The biggest takeaway I've benefitted from is reshaping my perspective of my role in interactions. Communication is challenging and I often find myself too emotionally drawn in and in a position of just reacting. So learning to step back is useful.

Some of the advice of the book is so... emotionally removed that I don't think most people, as humans dealing with their children, are able to successfully carry it out. And I'm not even sure that is a good thing for the kid either. Robot, logic-only parents lack the socioemotional and empathy a kid needs.

But, I think it is useful to take a step back and look at our own reaction/emotional involvement and see if that's benefitting anyone either. Including ourselves!

The book did fall short of helping some aspects of our particular situation. But that is the case for most parenting books, which assume a certain family situation.

Overall, however, I think some aspects of the book can be useful and I will likely refer to it at times to reorient myself.

Eta. Holy crap, I read some of the other reviews of the book and realized my "skipping around" to different sections missed some major f*d up sections. Especially about teen sexuality. Some serious hardcore religious assumptions and injections there. Wow. It's a rather extreme conservative juxtaposition to the sections on kids partying as "eh take the emotion out and if they wreck something, make them pay for damages." And yet we apparently need to be told to still give our kids physical affection even if they're LGBTQ... what??
Profile Image for Donna.
341 reviews
March 22, 2023
I got this book as I am entering a new season of the teen years with my children. It had some helpful nuggets in it to help talk to teens and help them feel included and valued, but I did disagree with some concepts in the book. I liked reading the examples of dialog the best because I learn well through that mode of showing techniques, but many of the dialogs seemed very unrealistic to me. I will walk away with tools from the book, but I think I need to find a mom author on this topic. I think it would resonate with me more (and that is just a personal preference). I will walk away from this book with a better understanding of reshaping my role and perspective in interactions with my children. As parents, we tend to react but I will be more aware to step back before reacting and also how and when to have ore effective communication with my kids.
Profile Image for Maura.
198 reviews2 followers
January 31, 2023
There was a lot of helpful insight in this book; however, the authors’ very conservative take on sexual activity and the LBGTQ community and consequent sample conversations surrounding the topic were bizarre and often factually incorrect. Read with a critical eye!
Profile Image for Juan Mejias.
8 reviews13 followers
August 3, 2025
Reads as if the authors skimmed Haim Ginott's Between Parent and Child (a vastly superior parenting book) and then superficially based a new theory on it, only with a transactional spirit, and rooted in distrust towards teenagers.

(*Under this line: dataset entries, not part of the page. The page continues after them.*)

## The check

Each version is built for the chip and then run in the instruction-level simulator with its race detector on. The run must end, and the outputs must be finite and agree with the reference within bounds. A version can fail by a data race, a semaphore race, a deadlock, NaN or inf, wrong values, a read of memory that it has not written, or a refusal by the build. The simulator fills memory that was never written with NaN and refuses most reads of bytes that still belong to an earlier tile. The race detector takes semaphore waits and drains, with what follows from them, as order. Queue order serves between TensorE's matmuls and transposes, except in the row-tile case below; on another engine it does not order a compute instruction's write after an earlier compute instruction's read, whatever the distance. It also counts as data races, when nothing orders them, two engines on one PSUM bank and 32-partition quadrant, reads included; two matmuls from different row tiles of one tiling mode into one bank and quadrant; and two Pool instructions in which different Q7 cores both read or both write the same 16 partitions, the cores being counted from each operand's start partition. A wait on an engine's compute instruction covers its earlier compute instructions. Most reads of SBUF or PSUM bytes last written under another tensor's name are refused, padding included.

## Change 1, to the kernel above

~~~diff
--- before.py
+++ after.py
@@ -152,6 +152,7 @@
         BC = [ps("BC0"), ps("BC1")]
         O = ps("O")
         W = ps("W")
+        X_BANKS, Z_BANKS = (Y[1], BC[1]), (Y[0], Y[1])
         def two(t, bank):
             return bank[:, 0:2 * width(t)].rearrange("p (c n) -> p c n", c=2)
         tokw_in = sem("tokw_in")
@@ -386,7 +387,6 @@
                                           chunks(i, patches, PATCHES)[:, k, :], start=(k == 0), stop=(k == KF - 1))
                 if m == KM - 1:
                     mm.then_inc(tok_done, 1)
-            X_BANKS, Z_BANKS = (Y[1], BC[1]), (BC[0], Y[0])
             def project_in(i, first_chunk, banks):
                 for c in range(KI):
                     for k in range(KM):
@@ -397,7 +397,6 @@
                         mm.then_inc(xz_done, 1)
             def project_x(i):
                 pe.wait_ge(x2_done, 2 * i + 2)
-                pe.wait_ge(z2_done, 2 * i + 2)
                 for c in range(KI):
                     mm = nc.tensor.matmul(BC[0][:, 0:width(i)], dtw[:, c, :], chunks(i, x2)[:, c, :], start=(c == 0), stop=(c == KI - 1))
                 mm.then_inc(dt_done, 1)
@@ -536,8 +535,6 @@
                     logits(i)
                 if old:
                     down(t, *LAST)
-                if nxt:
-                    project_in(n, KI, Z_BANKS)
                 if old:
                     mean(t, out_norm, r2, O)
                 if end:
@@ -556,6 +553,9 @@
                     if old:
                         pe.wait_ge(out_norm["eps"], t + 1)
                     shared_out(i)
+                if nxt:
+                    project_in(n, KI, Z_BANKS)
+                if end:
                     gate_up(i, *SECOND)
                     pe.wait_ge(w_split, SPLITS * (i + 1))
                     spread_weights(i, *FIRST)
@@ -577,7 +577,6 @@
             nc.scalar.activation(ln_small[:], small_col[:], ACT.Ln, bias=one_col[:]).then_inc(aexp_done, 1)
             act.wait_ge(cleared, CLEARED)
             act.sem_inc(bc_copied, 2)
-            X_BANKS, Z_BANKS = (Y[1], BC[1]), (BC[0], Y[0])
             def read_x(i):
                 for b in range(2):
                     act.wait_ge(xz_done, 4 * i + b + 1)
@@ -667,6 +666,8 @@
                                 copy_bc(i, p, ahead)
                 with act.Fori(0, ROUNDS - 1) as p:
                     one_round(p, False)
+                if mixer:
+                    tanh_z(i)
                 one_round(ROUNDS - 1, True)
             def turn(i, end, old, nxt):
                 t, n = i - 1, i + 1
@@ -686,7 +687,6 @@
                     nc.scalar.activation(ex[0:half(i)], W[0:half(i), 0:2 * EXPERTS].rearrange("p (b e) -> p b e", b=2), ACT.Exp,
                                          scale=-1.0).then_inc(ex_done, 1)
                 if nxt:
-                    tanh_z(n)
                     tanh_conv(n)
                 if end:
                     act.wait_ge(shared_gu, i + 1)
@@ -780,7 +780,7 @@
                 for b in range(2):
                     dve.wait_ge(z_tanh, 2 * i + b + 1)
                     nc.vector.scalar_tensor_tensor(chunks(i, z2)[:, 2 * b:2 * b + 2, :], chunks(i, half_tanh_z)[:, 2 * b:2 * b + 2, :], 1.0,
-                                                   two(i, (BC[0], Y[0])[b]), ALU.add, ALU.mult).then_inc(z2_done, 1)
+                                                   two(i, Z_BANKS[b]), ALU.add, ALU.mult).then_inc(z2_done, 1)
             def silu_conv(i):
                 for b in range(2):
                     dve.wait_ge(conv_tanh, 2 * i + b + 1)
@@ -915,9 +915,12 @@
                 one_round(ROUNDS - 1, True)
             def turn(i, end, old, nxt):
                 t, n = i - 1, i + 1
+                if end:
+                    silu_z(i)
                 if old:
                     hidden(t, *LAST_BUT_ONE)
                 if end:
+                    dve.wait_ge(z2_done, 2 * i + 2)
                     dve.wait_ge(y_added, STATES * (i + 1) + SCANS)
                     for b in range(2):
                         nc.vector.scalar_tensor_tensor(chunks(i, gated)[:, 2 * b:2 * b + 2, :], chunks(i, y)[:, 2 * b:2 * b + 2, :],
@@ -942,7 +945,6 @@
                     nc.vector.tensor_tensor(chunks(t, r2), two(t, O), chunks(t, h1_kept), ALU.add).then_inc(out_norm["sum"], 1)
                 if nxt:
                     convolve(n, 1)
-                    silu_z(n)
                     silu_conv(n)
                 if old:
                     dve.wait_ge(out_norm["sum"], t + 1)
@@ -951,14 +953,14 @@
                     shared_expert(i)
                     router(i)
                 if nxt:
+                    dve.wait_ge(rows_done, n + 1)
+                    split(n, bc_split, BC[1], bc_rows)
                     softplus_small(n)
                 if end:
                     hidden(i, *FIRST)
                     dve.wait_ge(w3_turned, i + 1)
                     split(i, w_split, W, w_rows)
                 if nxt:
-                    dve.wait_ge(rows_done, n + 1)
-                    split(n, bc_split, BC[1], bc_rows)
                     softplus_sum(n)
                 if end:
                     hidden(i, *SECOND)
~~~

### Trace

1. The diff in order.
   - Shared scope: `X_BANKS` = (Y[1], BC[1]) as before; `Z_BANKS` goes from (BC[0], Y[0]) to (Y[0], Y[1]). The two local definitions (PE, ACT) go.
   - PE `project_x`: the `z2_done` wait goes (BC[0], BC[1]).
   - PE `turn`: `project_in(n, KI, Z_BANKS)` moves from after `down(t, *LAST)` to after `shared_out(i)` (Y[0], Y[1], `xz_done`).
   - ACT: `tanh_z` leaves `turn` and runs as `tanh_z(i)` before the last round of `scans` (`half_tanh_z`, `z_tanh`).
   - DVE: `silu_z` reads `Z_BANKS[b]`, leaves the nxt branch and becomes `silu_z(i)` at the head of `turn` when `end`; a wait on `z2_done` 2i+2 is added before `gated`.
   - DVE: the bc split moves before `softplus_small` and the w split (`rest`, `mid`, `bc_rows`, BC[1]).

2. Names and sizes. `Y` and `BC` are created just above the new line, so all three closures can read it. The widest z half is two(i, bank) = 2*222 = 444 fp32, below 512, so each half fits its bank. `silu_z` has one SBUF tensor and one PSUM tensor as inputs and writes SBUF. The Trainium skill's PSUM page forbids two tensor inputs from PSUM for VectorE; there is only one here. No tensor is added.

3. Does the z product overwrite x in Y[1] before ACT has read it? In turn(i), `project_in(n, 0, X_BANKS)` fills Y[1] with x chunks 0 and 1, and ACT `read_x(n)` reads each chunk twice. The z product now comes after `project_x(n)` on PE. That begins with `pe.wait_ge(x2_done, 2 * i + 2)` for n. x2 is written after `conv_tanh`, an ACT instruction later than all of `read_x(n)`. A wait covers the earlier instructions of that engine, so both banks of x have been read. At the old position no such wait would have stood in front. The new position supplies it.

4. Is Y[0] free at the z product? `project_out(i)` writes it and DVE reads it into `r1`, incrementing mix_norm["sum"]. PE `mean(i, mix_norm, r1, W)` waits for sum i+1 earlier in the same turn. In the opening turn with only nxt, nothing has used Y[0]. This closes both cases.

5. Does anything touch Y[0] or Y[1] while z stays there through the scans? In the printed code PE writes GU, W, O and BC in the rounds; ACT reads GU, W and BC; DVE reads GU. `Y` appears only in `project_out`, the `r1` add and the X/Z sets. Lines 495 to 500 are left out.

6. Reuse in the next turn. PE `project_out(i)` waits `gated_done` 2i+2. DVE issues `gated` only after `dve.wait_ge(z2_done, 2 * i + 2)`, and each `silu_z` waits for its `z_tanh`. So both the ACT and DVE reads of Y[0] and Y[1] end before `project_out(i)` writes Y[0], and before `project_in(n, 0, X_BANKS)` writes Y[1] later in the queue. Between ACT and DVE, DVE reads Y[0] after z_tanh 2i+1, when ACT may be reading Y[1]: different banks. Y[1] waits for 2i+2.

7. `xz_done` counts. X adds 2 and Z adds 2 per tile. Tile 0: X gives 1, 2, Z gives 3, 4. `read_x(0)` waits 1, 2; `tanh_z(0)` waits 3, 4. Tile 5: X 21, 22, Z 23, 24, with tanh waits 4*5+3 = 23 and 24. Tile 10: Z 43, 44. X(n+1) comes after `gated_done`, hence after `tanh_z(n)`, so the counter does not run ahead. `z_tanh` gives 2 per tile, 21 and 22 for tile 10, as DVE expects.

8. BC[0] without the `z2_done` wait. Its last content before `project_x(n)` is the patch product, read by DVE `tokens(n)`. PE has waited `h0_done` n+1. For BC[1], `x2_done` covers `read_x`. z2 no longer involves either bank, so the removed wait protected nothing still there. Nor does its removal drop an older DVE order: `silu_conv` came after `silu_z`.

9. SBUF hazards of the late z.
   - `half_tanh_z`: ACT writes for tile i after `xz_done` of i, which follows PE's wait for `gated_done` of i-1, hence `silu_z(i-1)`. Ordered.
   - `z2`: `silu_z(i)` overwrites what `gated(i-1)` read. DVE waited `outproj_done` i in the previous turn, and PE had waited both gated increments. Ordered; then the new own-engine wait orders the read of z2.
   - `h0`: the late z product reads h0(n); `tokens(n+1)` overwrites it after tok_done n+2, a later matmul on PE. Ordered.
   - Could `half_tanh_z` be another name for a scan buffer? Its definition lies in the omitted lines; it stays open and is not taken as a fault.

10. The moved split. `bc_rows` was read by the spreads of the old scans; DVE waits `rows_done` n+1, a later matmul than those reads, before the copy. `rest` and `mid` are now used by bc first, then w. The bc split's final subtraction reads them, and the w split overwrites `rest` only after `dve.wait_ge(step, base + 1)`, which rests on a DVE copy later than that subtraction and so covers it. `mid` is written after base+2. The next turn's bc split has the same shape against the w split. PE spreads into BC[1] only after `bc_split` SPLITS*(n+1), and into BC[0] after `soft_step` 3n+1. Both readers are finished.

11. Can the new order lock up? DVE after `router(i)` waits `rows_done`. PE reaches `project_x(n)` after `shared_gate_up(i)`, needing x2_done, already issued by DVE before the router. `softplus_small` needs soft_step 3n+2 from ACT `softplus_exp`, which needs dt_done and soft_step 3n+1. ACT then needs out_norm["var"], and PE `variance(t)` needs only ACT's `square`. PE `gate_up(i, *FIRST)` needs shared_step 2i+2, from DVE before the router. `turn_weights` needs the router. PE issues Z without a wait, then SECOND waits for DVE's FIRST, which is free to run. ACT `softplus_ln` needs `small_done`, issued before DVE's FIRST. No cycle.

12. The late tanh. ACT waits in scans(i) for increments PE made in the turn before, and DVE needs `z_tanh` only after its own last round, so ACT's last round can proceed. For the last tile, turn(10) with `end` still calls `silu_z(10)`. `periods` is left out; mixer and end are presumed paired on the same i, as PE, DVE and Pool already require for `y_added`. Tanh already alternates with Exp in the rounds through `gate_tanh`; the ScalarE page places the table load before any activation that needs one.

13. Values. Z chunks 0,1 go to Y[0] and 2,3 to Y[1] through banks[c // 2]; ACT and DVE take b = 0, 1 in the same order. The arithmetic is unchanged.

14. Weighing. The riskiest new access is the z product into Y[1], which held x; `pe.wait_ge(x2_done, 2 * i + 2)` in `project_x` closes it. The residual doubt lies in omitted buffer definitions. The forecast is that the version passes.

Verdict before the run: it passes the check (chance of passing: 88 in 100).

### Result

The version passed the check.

Not much love to be found here.
Profile Image for Taylor.
56 reviews2 followers
September 18, 2022
Good stuff in here. Takeaway for me is to be a counselor and provide support to your teens. The goal is for them to be ready for real life when they leave home.
Profile Image for Nikole.
23 reviews1 follower
October 10, 2023
I left a review on the older version that I read, haven't read this updated one.
4 reviews
June 7, 2025
Chapter 5 - “If you weren’t the picture perfect parent from conception through 11 years old, then this book will not work for you.”

Such a waste of my time.
Profile Image for kari.
3 reviews
January 23, 2021
A must have for anyone with a teenager. Builds on the toddler book describing specific situations you and your teen will experience and how to deal. A lifesaver. If you want to raise respectful teens that learn responsibility and face logical consequences for their behavior, this is for you. I've found that the use of love and logic principals makes the whole family happier.